A var costWithUsage is fine for sequential code within a single coroutine, but it is not safe to share across concurrent producers. When several coroutines need to contribute to the same total, use CostCollector, which wraps the same accumulation in an atomic reference:
val costs = CostCollector()
coroutineScope {
repeat(3) {
launch {
val response = anthropic.messages.create { +"Hi" }
costs += response.usage.pricedBy(model)
}
}
}
println(costs.costWithUsage)To produce a human-readable breakdown, use costReport, which renders a Markdown-style table comparing a single request against a running total:
val response = anthropic.messages.create { +"Hi" }
val requestCost = response.usage.pricedBy(model)
costWithUsage += requestCost
println(
costReport(
stats = requestCost,
totalStats = costWithUsage
)
)Flow<Event>.toMessageResponse() consumes the stream and returns a MessageResponse whose usage carries the full final breakdown (input, output, cache, server tool counts) — same shape as a non-streaming response.

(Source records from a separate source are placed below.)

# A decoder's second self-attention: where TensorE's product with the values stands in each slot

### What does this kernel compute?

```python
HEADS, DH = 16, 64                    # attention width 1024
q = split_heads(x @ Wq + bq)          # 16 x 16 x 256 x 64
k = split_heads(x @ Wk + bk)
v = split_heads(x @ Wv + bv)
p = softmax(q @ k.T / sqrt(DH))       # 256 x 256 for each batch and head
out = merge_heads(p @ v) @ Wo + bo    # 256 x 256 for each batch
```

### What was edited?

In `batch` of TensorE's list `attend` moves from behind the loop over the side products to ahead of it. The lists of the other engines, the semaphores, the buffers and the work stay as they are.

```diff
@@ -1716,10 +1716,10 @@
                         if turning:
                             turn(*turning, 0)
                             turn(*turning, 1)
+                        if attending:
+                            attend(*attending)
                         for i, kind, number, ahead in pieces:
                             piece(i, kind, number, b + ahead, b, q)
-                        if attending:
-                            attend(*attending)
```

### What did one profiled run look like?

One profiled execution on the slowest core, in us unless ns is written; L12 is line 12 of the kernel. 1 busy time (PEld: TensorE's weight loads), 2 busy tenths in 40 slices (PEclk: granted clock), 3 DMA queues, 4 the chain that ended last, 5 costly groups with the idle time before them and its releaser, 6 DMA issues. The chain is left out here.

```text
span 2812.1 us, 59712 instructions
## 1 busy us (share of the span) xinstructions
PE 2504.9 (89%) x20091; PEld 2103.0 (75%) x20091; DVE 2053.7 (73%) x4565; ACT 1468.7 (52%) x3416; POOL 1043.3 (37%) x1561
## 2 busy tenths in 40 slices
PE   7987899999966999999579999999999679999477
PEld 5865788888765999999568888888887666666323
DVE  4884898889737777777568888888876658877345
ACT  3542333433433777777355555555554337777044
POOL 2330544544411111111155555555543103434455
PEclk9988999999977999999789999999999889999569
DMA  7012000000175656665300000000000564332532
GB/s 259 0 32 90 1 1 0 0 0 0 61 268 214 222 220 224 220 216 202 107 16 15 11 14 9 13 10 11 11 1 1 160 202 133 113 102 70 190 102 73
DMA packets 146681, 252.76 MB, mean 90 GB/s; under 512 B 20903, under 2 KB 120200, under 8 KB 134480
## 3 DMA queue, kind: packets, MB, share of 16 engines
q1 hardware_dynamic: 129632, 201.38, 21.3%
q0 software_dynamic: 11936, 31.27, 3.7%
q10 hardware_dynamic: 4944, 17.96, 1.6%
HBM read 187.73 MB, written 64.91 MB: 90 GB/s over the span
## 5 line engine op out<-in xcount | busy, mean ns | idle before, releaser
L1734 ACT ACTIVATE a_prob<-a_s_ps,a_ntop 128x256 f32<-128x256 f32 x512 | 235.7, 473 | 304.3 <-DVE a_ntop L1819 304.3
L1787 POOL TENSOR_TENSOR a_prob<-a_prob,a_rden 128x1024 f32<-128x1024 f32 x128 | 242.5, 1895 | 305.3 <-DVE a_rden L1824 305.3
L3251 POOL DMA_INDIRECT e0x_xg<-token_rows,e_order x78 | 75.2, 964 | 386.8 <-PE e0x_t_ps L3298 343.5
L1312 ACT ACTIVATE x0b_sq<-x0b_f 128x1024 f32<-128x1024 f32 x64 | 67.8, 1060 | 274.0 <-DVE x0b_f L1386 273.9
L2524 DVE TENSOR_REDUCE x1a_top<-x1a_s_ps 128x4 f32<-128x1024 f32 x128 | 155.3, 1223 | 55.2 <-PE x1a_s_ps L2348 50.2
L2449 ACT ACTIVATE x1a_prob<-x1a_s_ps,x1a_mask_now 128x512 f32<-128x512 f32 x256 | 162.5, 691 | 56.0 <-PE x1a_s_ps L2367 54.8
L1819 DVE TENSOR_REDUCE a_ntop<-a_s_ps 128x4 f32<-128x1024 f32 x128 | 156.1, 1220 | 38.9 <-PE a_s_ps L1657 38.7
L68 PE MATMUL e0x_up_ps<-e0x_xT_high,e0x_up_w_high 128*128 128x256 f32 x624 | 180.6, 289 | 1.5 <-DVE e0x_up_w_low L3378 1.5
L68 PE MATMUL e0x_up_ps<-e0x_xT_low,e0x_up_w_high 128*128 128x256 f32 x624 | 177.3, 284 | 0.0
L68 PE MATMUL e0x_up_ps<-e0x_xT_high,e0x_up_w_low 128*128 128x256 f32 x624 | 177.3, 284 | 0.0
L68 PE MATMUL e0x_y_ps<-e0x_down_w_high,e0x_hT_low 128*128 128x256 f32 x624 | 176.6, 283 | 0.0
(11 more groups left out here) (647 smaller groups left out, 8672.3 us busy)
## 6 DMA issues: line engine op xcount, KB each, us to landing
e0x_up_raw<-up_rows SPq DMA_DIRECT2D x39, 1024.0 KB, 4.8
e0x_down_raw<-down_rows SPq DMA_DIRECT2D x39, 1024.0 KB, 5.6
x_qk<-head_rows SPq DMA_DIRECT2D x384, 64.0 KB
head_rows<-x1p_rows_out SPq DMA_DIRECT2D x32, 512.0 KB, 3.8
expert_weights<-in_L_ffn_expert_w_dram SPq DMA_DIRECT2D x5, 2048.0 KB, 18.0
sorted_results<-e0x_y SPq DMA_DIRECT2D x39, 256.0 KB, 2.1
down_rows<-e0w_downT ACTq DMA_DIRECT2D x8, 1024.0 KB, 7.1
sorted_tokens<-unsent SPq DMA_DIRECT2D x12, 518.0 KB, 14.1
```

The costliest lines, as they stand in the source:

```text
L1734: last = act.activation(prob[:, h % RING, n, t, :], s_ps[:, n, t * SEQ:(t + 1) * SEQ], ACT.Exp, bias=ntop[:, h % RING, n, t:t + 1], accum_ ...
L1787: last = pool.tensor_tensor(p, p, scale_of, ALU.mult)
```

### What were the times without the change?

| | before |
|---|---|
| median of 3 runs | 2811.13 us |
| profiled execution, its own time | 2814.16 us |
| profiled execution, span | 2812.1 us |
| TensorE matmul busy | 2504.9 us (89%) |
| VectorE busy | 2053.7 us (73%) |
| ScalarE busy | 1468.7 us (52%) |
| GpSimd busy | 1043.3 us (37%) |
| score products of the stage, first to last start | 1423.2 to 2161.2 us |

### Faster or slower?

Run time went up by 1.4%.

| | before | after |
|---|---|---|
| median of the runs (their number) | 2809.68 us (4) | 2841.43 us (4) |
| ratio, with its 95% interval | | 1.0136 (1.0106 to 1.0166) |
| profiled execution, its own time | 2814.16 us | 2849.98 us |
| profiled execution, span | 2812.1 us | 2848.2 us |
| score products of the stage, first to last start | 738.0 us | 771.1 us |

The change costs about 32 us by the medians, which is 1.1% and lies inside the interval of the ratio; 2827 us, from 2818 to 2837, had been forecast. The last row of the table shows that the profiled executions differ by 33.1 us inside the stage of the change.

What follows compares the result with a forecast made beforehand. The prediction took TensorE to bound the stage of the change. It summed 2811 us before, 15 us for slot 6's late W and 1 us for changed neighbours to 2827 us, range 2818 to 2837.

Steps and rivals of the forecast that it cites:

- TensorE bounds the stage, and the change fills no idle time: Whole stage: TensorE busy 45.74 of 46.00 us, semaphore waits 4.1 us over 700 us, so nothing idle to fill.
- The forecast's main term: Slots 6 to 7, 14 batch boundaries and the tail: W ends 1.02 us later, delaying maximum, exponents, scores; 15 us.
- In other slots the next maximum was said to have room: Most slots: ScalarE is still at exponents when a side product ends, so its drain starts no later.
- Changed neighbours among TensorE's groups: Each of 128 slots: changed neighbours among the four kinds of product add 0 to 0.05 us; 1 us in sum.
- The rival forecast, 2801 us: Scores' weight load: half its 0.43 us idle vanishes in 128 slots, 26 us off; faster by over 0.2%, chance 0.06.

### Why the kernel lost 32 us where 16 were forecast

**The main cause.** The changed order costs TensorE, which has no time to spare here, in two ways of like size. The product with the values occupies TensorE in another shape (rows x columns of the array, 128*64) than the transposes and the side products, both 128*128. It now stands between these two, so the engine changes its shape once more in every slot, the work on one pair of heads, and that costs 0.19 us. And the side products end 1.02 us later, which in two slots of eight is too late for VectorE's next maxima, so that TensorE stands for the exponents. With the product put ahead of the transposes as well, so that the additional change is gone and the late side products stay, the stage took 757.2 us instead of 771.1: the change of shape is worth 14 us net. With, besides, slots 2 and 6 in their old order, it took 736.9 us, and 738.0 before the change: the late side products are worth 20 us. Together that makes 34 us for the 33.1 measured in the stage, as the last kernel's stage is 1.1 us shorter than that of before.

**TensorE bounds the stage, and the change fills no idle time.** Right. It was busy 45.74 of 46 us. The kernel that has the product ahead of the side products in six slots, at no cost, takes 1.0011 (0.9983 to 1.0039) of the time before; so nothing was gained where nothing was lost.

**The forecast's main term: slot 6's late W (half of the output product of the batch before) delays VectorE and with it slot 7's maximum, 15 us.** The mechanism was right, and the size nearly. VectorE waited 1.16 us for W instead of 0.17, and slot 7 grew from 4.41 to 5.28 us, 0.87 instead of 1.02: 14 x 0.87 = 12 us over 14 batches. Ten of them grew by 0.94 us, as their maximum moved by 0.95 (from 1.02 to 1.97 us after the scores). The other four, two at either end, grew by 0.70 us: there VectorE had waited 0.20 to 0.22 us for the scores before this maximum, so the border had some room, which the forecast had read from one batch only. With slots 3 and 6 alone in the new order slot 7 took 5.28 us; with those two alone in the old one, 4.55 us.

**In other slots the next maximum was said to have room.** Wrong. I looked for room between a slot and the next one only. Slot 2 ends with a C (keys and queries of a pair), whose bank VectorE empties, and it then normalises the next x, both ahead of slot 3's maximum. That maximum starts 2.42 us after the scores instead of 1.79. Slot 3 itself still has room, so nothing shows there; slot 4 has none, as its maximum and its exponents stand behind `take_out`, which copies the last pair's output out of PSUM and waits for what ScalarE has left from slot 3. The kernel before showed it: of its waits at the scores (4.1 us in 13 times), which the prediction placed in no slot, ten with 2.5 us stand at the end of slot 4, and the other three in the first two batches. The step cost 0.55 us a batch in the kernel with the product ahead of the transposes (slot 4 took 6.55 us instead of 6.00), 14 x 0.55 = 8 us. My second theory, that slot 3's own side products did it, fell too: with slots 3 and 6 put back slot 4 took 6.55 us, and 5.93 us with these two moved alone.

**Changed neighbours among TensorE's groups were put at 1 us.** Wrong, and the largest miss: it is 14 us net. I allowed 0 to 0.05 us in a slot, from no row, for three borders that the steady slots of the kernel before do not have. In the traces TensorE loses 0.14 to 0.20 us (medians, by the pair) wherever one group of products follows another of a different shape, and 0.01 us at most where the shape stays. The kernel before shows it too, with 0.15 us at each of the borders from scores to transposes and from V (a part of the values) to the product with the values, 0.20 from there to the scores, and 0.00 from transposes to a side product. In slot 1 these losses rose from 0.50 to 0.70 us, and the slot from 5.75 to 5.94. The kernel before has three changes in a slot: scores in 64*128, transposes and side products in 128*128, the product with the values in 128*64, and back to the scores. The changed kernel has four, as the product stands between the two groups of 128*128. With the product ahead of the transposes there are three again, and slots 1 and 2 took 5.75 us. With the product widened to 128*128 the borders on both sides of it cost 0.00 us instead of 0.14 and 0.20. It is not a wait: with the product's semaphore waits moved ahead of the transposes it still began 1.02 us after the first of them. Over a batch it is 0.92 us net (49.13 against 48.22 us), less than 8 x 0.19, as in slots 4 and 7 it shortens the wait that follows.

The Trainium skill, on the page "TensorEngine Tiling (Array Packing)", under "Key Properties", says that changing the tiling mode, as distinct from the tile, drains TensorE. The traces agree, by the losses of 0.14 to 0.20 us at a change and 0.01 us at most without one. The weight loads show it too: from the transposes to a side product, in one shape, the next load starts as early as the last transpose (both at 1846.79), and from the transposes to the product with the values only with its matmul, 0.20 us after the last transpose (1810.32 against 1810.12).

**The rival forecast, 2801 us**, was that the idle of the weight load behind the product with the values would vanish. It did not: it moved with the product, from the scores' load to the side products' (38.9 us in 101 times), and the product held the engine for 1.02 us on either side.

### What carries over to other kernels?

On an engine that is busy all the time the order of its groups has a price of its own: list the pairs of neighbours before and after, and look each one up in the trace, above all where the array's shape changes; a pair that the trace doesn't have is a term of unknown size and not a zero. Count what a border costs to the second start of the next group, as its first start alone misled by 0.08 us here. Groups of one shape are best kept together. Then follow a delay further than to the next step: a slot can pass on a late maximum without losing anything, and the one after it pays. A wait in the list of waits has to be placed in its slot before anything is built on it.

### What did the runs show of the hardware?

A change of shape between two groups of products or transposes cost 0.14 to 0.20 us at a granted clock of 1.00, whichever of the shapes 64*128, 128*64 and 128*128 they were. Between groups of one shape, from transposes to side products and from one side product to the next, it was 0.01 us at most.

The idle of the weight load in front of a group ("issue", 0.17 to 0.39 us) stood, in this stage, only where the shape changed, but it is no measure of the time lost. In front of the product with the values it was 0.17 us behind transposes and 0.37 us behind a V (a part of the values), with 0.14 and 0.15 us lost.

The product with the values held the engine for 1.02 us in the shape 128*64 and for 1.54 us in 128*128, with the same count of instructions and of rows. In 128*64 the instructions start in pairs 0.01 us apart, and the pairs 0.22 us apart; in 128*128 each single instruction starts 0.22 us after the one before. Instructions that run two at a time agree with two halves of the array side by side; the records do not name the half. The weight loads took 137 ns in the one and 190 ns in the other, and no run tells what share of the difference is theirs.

So the streaming case collapses to the non-streaming pattern:
val haiku = Model.CLAUDE_HAIKU_4_5_20251001
val response = anthropic.messages
.stream {
model(haiku)
+"Write me a haiku."
}
.toMessageResponse()
costWithUsage += response.usage.pricedBy(model)If you need to react to events as they arrive (for token-by-token UI updates) and still want the final usage, tap the flow with onEach { ... } before calling toMessageResponse().